Effects of JPEG Compression Level and Image Resolution

Finally, I was curious about how the JPEG compression level (usually specified 1-100%) and the image resolution effected the decompression speed. This is important if you are looking at the storage vs. decompression speed trade off. Let’s say you have 800 MB of uncompressed images (BMP, PPM, RAW, etc) and want to save them for maximum decompression speed later. What compression is best? What size should you store them at? To analyze this, I took typical large images from my 7 megapixel camera and the smaller, web-sized images at 1/4 megapixels and compared the decompression speed as I varied the JPEG compression level. NOTE: I have changed how I measure decompression speed here from MB/s compressed JPEG to MB/s uncompressed JPEG. In another words, I am measuring how fast I can decode the 800 MB since the compressed JPEGs change size as I change the compression ratio. For these experiments, I only used the best performing JPEG decoder, libjpeg SIMD.

Libjpeg SIMD Extension Comparison across Image Size and Compression

At first, the results caught me off guard. I was expecting lower compression percentages to take longer to decode as more work was being done for the compression. However, I suppose when you think about it, the best possible compression would be to reduce each image into one pixel with the average RGB – and to decompress that you just fill all the pixels in the image with your average RGB which would be really fast. So higher compression percentages don’t really gain you any speed increases, which is interesting. Also, it is interesting to see that the larger images decode much faster than smaller images, which is probably due to caching of images and reduction of setting up the JPEG decoder for each image (reading headers, allocating/deallocating, etc, etc).

Conclusion

From these results, we can conclude that libraries optimized for modern processors are several times faster than their simple C/C++ counterparts. Also, JPEG decoding generally scales pretty well with the number of threads as long as each image is independent of the other. Trying to use multiple threads to decode a single image is counterproductive for small JPEG images, and only somewhat useful for larger images (I tested the Intel IPP with the 7-megapixel images and found that 2 threads is only ~1.3X faster than using 1 thread compared to ~1.7 faster for using threads on separate images. When choosing a compression setting, lower is better for both conserving storage space and compression speed). Also, decompressing smaller pictures is noticeably slower than decompressing larger pictures.

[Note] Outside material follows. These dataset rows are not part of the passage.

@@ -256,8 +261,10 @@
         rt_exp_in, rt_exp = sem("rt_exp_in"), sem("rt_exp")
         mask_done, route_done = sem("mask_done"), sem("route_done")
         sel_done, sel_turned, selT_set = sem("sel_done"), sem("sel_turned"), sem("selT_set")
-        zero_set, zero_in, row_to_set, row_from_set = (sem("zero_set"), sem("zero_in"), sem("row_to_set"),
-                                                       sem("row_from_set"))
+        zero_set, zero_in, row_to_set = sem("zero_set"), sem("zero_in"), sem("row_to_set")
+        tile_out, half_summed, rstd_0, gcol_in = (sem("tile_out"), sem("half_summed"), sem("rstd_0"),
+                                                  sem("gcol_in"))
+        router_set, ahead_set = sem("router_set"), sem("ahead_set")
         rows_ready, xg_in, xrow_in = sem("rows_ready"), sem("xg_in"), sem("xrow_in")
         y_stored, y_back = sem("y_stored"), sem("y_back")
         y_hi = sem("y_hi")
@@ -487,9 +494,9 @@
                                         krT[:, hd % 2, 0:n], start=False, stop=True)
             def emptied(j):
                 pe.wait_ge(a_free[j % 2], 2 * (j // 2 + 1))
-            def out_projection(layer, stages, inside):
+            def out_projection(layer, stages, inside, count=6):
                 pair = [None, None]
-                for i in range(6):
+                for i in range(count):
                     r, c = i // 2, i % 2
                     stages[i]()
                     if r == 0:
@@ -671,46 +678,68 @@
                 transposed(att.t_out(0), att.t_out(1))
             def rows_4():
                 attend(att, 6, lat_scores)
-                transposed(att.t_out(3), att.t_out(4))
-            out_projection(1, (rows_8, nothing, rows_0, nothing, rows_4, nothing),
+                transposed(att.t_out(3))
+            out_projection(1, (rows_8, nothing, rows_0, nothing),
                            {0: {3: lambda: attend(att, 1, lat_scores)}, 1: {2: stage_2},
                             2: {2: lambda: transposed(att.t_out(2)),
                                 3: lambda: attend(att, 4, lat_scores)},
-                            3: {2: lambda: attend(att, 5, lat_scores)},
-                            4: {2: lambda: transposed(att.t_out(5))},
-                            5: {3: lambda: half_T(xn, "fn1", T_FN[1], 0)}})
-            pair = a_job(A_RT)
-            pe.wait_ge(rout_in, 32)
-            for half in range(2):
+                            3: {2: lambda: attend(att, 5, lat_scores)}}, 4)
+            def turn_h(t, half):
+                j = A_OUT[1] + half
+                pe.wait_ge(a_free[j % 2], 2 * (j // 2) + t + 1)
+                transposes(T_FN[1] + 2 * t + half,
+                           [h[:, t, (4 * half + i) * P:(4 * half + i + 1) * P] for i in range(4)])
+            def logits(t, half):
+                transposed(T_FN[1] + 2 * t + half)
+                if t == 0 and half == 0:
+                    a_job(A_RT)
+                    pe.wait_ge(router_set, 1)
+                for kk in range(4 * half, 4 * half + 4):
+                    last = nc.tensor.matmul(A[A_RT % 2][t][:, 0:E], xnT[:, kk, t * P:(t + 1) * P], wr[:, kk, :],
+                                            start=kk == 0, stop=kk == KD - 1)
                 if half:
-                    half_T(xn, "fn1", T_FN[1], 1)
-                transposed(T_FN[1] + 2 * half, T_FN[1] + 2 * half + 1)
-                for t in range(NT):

So, let’s talk about the take home message. What is the best JPEG decoder for you? It depends on your needs:

  • Simple, easy, leisurely decompression: NanoJPEG or STBI. I find NanoJPEG easier, just include one *.h file and you are done. It’s got a nice little class and everything.
  • Fastest possible decoding of large images: Intel IPP is your friend because you can use multiple threads per image.
  • Fast decoding of images, only need 32-bit: libjpeg SIMD is really amazing, but it currently is only 32-bit and takes some work to compile (the website does have precompiled binaries that I haven’t tried). For instructions on compilation, check out the post by sfranzyshen (the exact instructions are a bit down on the page, search for SIMD).
  • Fairly fast, stable, 64-bit decoding: libjpeg is the gold standard and is fairly good for what it does.

So there you have it, a brief analysis of JPEG decoding. Go out and enjoy some JPEG decompression goodness!